До сих пор одно из важнейших, хотя и ошибочных, направлений экологической мысли строилось на отсутствии достаточно убедительных аргументов против отделения экономического роста от материальных условий производства. В неоклассической экономической теории на первый план вышла концепция, в которой экономический рост предстает как усиление интенсивности денежного оборота на данной территории, а не как взаимодействие человека с его материальным окружением. Такое мышление помешало экономистам уделить должное внимание метаболическим процессам. Обмен питательных веществ между растениями и животными, плодородность почв, циркуляция продуктов и ресурсов между городом и деревней остались за рамками доминирующих экономических моделей.
И все же, как показывает, например, Жан-Батист Фрессо, альтернативная терминология существовала. Экономический рост можно было рассматривать в категориях взаимозависимости экосистем. Если бы только мы сделали упор на понятие экосистемы как совокупности живых организмов, которые вместе борются за выживание на конкретной территории, успешно существуют в различных симбиозах и общими усилиями создают себе жилище (греч. «ойкос»[531])! Возможно, если бы мы мыслили в категориях циркуляции, равновесия и необходимости возобновления ресурсов, дело бы не дошло до истощения планеты и отчуждения человека от окружающей среды[532].
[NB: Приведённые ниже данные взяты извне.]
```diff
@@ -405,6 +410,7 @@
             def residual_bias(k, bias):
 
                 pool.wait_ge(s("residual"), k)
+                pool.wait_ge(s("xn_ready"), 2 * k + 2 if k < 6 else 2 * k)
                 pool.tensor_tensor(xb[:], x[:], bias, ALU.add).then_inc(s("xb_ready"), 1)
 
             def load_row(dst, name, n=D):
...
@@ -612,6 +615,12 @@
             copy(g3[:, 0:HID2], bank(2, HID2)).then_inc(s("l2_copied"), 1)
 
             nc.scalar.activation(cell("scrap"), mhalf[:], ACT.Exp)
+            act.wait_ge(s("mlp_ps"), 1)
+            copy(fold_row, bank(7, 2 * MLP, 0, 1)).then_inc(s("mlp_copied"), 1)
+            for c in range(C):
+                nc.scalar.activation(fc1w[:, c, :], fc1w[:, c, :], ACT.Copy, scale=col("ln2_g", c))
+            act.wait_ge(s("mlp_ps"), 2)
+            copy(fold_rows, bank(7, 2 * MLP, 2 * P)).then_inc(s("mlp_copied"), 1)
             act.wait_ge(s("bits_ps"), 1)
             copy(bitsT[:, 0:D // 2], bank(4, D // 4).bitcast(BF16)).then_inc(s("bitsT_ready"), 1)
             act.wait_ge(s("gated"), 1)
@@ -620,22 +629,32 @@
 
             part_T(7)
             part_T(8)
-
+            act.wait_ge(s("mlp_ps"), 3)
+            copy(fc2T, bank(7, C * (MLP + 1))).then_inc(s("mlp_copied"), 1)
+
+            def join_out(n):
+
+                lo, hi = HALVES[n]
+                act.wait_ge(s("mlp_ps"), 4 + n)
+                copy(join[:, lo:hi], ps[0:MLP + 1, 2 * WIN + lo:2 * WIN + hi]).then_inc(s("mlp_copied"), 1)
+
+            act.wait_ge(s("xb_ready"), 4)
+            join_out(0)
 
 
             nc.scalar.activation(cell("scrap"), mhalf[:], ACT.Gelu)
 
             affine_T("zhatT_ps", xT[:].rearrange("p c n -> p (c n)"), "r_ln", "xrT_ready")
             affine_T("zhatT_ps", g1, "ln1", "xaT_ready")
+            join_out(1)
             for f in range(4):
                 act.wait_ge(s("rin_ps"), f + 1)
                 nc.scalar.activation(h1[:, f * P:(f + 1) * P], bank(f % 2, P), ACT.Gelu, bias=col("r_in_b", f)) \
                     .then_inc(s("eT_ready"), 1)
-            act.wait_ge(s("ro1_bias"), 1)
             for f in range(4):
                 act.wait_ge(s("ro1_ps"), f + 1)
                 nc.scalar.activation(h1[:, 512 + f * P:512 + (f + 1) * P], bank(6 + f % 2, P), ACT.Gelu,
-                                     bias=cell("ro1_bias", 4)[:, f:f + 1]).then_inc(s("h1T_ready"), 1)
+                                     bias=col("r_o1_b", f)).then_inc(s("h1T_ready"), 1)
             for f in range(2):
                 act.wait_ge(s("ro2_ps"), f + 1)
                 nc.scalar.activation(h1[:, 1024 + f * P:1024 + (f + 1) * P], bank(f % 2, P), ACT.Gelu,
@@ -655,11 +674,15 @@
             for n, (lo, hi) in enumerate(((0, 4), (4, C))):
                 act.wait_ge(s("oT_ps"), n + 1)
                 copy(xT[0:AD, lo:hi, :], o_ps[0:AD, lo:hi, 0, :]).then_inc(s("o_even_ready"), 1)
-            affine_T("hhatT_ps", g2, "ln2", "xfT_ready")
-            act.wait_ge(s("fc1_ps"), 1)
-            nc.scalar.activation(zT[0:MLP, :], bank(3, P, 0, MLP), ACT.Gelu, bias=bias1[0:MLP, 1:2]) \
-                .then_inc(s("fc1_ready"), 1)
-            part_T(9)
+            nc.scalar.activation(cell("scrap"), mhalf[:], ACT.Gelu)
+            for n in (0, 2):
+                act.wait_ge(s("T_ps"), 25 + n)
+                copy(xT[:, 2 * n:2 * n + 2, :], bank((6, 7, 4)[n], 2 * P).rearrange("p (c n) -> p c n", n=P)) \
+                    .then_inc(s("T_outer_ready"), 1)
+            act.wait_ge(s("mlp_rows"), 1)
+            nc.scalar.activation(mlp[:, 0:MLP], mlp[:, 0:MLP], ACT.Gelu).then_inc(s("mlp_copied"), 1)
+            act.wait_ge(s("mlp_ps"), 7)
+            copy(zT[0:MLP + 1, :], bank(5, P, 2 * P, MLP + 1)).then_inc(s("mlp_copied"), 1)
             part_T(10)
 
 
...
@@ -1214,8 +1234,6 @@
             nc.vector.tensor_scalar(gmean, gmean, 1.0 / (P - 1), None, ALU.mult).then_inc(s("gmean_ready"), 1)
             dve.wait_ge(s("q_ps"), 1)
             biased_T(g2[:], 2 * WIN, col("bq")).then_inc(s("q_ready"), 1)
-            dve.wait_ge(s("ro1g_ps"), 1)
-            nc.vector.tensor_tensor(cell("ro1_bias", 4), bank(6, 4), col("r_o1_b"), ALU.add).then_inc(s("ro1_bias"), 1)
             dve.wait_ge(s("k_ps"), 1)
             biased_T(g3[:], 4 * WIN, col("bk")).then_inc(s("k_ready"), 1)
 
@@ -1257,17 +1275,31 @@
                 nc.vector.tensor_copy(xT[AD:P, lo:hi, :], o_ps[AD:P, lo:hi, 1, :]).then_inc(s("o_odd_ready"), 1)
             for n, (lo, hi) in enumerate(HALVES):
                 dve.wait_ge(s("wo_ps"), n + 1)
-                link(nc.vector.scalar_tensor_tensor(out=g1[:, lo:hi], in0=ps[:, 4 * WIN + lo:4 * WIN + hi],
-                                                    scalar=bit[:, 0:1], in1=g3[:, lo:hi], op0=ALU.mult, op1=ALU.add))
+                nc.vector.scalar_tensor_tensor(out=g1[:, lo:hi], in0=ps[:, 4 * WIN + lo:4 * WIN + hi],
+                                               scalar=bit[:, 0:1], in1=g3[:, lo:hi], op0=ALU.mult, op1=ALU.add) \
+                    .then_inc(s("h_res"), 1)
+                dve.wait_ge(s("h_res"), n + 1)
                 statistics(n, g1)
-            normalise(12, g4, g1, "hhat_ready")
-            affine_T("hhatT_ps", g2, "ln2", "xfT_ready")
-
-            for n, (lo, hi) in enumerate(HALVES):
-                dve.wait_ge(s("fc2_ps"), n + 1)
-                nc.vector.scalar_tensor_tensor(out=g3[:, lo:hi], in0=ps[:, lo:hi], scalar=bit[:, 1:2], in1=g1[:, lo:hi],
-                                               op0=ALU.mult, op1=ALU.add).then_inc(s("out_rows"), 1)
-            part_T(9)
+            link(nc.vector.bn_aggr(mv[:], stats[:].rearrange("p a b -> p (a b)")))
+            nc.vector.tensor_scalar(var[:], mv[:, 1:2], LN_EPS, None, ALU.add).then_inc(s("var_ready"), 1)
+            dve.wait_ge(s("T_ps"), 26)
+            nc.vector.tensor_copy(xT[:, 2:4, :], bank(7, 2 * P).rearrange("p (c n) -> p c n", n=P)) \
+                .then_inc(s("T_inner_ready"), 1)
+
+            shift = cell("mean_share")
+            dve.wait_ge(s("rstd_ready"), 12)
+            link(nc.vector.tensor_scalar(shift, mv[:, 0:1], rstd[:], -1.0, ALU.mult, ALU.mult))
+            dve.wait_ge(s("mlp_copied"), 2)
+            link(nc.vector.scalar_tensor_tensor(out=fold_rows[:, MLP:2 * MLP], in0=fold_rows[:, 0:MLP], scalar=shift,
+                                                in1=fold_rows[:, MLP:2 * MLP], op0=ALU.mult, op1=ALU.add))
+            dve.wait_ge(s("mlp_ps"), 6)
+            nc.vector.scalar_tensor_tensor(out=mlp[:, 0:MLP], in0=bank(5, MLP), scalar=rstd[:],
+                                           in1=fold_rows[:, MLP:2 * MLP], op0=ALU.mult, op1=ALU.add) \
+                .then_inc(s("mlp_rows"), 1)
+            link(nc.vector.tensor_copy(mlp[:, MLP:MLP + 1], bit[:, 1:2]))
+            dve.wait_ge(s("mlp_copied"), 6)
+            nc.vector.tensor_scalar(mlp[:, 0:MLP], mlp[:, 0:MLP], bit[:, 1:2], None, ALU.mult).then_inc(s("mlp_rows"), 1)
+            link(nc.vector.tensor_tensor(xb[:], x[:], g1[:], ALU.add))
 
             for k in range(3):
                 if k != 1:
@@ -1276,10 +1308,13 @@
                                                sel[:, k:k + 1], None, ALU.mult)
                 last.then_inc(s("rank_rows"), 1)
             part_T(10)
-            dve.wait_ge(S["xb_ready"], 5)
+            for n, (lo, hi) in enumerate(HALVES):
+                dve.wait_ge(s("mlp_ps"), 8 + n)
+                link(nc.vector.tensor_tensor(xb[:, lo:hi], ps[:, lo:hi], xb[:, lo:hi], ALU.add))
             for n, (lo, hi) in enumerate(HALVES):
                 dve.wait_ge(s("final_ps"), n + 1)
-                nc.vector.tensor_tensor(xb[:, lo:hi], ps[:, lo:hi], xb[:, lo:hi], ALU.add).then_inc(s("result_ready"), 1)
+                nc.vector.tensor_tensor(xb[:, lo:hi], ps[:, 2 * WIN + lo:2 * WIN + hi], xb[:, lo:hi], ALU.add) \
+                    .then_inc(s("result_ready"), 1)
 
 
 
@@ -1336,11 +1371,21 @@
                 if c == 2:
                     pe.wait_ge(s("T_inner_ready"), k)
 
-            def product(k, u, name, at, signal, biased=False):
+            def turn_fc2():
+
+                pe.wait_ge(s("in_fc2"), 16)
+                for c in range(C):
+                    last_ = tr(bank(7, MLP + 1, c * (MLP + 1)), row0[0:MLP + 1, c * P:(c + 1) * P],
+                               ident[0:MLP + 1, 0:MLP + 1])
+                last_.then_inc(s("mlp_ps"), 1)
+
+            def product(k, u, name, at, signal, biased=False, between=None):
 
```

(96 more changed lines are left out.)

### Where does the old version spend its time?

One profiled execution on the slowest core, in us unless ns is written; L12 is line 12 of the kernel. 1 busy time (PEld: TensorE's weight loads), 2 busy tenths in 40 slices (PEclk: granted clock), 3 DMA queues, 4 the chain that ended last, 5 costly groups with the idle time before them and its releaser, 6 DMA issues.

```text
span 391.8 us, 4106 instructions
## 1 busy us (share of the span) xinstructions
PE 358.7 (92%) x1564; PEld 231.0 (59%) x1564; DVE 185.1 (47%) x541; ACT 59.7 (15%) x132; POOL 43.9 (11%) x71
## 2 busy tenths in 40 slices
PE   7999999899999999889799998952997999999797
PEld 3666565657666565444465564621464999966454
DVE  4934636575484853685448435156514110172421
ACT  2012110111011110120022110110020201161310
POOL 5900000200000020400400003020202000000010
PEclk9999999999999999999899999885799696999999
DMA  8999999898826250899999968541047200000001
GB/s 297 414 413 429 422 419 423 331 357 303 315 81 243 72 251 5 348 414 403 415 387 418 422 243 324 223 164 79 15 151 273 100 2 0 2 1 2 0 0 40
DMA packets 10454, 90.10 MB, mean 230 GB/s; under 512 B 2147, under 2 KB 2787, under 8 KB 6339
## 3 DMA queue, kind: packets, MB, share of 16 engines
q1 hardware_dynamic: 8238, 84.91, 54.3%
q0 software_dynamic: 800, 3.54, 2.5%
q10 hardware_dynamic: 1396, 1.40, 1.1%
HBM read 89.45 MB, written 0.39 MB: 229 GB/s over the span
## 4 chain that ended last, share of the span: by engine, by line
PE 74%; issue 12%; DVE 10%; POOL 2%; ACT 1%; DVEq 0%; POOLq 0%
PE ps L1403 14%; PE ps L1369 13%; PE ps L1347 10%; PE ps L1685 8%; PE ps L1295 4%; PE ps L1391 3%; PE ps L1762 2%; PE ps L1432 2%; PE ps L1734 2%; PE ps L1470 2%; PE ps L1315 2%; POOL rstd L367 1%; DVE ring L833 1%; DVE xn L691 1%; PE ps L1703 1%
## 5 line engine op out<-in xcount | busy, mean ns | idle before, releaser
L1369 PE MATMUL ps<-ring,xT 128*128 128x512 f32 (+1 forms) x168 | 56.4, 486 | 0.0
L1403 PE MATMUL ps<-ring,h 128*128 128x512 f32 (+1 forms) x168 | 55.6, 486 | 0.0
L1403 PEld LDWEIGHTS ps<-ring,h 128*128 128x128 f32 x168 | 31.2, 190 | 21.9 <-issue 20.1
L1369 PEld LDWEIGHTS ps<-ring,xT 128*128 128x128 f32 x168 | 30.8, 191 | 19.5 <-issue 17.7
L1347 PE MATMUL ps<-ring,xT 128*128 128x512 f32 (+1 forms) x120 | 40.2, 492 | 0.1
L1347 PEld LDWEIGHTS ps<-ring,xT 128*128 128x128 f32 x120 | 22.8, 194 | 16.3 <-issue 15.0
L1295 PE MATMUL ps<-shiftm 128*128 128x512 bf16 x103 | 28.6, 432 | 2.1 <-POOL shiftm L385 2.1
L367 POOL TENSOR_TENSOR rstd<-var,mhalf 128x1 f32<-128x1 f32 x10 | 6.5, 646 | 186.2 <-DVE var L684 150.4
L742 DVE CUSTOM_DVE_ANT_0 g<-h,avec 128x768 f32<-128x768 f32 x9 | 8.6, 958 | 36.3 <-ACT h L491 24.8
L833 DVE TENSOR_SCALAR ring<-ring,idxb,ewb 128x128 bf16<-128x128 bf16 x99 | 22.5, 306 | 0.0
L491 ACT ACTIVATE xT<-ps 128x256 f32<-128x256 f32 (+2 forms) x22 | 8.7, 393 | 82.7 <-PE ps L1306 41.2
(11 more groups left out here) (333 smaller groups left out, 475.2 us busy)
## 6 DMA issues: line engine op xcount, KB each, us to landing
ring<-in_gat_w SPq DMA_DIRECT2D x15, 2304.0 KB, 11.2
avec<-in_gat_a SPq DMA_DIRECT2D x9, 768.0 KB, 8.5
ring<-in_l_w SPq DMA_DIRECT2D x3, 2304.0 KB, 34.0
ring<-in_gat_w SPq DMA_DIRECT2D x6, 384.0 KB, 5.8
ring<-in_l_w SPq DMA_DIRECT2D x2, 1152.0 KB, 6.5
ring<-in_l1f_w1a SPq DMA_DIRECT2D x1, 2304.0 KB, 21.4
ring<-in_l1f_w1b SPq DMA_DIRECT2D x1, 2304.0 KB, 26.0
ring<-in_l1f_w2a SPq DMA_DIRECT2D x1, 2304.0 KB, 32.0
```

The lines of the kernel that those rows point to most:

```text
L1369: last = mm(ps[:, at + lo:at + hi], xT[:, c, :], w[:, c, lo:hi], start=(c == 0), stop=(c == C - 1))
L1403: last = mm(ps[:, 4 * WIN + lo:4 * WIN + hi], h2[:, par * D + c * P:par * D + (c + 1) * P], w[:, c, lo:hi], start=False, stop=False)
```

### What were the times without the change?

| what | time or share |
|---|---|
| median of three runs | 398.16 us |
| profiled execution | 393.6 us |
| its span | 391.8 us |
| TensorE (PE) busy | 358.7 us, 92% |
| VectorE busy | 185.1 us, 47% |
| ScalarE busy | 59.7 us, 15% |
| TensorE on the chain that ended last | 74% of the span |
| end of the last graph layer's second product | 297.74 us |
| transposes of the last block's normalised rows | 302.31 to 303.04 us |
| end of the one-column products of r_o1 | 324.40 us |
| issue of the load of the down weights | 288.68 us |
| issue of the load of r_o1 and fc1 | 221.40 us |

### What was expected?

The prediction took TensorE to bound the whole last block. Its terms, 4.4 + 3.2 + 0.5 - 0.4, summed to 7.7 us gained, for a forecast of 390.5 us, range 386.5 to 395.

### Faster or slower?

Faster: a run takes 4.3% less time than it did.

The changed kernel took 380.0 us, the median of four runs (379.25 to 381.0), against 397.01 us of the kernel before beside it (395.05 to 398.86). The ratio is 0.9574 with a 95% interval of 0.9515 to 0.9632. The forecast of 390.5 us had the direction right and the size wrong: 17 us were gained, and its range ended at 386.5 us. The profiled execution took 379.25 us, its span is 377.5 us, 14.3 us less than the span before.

Авторам работ об устойчивом развитии вменяют в вину, что они редко ставят фундаментальные этические вопросы в отношении господствующих экономических моделей[533]. А нам между тем жизненно необходима чуткая к проблемам окружающей среды этичная экономика, которая бы рассматривала стимулирование потребления и пропаганду гипериндивидуализма как позорные, скандальные явления[534].